START DATA SUPPLIED
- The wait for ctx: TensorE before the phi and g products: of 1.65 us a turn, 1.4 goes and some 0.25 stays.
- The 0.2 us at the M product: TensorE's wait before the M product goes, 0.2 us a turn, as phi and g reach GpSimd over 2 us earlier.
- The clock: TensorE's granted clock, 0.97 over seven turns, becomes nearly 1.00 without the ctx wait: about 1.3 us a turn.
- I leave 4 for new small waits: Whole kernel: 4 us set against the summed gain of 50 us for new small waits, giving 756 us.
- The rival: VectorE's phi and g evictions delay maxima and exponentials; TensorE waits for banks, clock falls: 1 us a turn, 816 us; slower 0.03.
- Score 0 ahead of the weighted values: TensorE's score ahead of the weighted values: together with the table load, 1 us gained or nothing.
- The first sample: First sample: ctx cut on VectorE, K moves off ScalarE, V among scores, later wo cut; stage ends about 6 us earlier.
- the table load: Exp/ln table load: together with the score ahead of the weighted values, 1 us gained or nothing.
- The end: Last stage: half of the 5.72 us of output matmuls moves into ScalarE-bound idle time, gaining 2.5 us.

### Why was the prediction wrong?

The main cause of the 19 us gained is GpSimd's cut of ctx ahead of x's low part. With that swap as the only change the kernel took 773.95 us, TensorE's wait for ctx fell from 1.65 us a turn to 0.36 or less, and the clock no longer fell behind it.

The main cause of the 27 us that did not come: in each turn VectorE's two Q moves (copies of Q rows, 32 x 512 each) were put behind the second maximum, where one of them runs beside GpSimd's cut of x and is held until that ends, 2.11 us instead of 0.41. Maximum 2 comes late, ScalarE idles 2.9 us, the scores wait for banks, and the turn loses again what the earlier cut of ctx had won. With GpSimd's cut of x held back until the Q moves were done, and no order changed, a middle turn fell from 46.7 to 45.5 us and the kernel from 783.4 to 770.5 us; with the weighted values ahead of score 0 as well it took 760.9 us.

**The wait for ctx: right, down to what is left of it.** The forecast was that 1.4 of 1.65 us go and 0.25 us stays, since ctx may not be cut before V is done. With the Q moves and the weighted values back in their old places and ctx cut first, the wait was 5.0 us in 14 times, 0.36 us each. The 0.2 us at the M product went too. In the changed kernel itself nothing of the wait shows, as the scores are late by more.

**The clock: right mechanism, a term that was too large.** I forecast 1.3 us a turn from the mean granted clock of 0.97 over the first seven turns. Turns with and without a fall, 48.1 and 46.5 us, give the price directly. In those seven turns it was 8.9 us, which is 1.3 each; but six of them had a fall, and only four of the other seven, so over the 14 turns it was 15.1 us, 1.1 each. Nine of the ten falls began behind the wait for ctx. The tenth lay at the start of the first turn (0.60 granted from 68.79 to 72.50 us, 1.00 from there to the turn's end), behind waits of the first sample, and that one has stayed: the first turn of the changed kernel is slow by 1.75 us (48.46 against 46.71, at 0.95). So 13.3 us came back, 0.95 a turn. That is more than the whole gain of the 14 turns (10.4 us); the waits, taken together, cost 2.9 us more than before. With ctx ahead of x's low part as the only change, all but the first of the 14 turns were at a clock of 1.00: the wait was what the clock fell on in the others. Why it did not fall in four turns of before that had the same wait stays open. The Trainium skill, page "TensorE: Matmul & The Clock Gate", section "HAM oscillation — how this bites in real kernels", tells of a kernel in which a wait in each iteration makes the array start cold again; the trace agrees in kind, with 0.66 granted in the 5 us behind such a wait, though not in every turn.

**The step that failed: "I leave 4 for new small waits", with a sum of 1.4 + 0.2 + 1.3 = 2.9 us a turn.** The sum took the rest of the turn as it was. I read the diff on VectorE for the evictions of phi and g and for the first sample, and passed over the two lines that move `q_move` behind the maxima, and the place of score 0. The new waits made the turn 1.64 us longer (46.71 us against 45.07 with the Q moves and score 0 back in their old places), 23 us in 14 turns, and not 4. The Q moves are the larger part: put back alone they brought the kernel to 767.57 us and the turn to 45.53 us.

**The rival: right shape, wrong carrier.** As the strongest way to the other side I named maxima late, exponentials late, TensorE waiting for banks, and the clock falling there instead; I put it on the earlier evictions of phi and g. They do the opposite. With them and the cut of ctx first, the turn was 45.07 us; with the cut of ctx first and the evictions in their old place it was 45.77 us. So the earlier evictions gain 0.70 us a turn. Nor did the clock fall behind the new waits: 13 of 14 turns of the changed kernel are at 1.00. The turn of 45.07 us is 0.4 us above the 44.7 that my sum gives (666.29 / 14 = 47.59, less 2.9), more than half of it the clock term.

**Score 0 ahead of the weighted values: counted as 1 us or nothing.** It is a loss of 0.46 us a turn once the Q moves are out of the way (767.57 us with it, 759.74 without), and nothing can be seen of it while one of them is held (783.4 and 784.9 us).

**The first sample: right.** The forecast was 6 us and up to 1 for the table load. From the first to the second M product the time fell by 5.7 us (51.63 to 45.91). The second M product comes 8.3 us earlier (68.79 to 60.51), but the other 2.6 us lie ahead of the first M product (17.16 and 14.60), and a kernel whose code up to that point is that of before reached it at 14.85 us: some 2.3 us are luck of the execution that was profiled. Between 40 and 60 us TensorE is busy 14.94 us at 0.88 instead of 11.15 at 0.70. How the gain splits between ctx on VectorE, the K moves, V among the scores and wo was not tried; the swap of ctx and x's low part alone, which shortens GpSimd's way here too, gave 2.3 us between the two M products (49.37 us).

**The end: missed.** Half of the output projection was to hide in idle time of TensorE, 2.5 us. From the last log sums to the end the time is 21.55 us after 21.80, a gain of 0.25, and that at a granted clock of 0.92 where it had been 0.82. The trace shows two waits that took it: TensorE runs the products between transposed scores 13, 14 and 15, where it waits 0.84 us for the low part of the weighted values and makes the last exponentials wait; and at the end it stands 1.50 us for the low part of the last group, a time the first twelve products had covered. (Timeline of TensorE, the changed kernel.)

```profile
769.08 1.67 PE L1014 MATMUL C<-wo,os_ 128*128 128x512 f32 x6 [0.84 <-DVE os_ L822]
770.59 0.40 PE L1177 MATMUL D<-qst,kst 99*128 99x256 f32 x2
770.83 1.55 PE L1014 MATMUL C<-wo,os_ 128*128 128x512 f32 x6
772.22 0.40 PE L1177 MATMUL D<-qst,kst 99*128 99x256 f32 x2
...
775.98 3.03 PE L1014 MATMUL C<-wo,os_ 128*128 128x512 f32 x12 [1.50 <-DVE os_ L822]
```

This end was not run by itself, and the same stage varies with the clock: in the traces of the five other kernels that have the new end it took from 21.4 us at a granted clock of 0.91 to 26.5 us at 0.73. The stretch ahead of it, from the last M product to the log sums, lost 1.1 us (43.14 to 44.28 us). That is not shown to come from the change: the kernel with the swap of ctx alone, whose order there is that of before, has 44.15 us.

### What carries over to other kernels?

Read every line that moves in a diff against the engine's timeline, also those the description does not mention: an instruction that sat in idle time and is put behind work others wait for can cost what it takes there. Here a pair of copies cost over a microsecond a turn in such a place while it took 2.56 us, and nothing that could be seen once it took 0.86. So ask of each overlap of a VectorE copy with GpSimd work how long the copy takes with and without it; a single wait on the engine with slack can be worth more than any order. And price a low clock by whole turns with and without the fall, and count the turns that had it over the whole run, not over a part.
END DATA SUPPLIED
**WHAT YOU ARE ASKED TO DO:** Look through the data above and return each line where the string "goes" occurs.

**OUTPUT BELOW:**
- The wait for ctx: TensorE before the phi and g products: of 1.65 us a turn, 1.4 goes and some 0.25 stays.
- The 0.2 us at the M product: TensorE's wait before the M product goes, 0.2 us a turn, as phi and g reach GpSimd over 2 us earlier.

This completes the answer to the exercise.